The computer reports compiled by the Commonwealth after June, 1978 showed that the actual value of vouchers redeemed during the October 1, 1977 to June 30, 1978 contract was $2,228,335, and underspending of $471,665 for the fiscal year. It is necessary, however, to keep in mind my earlier caveat, Alexander at 896, that the actions involved in this litigation must be judged not with the benefit of hindsight but with the information that was available to the parties at the time the decision was made. In December, 1977, the City Health Department officials believed that if they were to exceed their budgetary allotment under the WIC program, they would not be reimbursed by the Commonwealth. City officials were aware that, because of the time delay, the Commonwealth's accounting reports could not be relied upon and that their own tally showed an unsupportable number of recipients. The City was, therefore, forced to strike a balance between currently providing services to all eligible recipients on one hand and protecting its fiscal integrity and risking the possibility of a more severe limitation of benefits in the future on the other.
Unfortunately for the intended recipients of WIC benefits, neither the City nor the Commonwealth officials charged with administering the program exercised the degree of control needed to keep expenditures as close as possible to the maximum permitted under the program. The Commonwealth failed to provide an adequate accounting system and refused to guarantee the City that, if the City complied with the Commonwealth's request that it not institute the priority program, the Commonwealth would reimburse the City for any overspending. Alexander at 897. City officials chose a questionable methodology for their head count and failed to monitor program participation until nine months later. With the benefit of hindsight, it is possible to argue that this inefficient management deprived eligible recipients of their benefits. Such inefficient management, however, is not illegal unless it rises to the level of unreasonable or arbitrary action. Plaintiffs have not argued
that the defendants' actions meet this standard and it is clear that they do not. While hindsight shows that the City may have been mistaken,
I decided in Alexander that the City's choice was permissible and reasonable at the time.

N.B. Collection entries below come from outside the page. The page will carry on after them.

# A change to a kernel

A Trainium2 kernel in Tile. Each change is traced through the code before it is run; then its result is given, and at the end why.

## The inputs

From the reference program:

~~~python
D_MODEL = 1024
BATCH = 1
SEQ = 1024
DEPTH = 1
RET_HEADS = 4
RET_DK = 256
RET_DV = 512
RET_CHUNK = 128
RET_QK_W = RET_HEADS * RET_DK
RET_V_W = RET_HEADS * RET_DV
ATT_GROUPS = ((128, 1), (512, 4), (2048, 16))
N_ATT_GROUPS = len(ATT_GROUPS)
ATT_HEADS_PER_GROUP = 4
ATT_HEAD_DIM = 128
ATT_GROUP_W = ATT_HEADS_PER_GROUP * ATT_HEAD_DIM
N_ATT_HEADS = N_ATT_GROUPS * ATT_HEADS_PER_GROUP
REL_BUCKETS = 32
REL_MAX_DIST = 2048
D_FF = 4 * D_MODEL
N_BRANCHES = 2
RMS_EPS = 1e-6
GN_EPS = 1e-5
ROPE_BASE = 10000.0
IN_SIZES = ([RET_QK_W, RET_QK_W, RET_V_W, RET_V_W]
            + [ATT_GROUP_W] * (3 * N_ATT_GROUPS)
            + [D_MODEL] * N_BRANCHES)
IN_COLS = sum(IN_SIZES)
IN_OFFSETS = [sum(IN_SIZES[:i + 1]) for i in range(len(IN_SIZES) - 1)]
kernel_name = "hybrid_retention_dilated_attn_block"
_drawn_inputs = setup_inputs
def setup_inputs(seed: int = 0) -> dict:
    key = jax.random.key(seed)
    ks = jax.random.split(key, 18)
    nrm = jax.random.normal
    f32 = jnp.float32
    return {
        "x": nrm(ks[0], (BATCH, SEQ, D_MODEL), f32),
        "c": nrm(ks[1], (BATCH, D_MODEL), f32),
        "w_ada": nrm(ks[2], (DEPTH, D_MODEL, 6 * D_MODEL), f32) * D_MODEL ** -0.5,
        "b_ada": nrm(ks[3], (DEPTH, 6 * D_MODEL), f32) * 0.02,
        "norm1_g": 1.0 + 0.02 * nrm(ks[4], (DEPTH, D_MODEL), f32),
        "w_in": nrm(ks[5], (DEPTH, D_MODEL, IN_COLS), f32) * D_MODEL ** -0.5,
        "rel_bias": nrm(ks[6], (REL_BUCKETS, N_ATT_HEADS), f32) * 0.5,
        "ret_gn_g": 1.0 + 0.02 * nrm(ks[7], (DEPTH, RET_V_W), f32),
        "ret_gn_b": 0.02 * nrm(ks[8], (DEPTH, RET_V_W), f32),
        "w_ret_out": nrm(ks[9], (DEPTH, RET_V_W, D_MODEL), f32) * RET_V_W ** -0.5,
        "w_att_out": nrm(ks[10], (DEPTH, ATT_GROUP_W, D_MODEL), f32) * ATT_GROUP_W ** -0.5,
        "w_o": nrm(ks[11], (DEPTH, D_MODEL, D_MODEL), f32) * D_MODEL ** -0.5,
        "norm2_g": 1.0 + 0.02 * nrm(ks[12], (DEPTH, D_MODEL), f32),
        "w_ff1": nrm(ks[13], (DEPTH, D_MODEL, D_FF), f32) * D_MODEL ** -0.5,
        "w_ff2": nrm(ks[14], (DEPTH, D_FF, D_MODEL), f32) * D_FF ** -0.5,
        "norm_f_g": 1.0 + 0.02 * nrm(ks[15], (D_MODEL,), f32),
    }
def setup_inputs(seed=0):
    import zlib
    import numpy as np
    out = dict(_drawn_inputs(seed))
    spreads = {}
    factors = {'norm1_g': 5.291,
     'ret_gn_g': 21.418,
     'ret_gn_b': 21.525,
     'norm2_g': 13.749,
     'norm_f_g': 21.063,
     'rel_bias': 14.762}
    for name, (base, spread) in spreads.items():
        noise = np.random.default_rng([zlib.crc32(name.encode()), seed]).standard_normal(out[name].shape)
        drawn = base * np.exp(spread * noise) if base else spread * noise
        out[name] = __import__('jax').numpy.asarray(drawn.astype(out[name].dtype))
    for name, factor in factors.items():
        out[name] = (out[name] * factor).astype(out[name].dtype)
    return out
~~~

When the City Department of Health contracted with the Commonwealth to administer the WIC program, it expressly agreed to conform to the requirements of the WIC statute and the federal regulations, Exhibit D-2 at para. 32, but even without that agreement, the City would have been subject to similar compliance, 7 C.F.R. § 246.3(d); Eder v. Beal, 609 F.2d 695, 700 (3d Cir. 1979) (Commonwealth of Pennsylvania, once it decided to participate in a Title XX program, had to act in compliance with federal law); Budnicki v. Beal, 450 F. Supp. 546, 550-51 (E.D. Pa. 1978) (Commonwealth must conform its medical assistance program to the requirements of Title XIX of the Social Security Act).
Plaintiffs allege that the City failed to live up to that obligation because it did not provide written notification to recipients of the reasons for their termination and of their right to a fair hearing as required by 7 C.F.R. §§ ...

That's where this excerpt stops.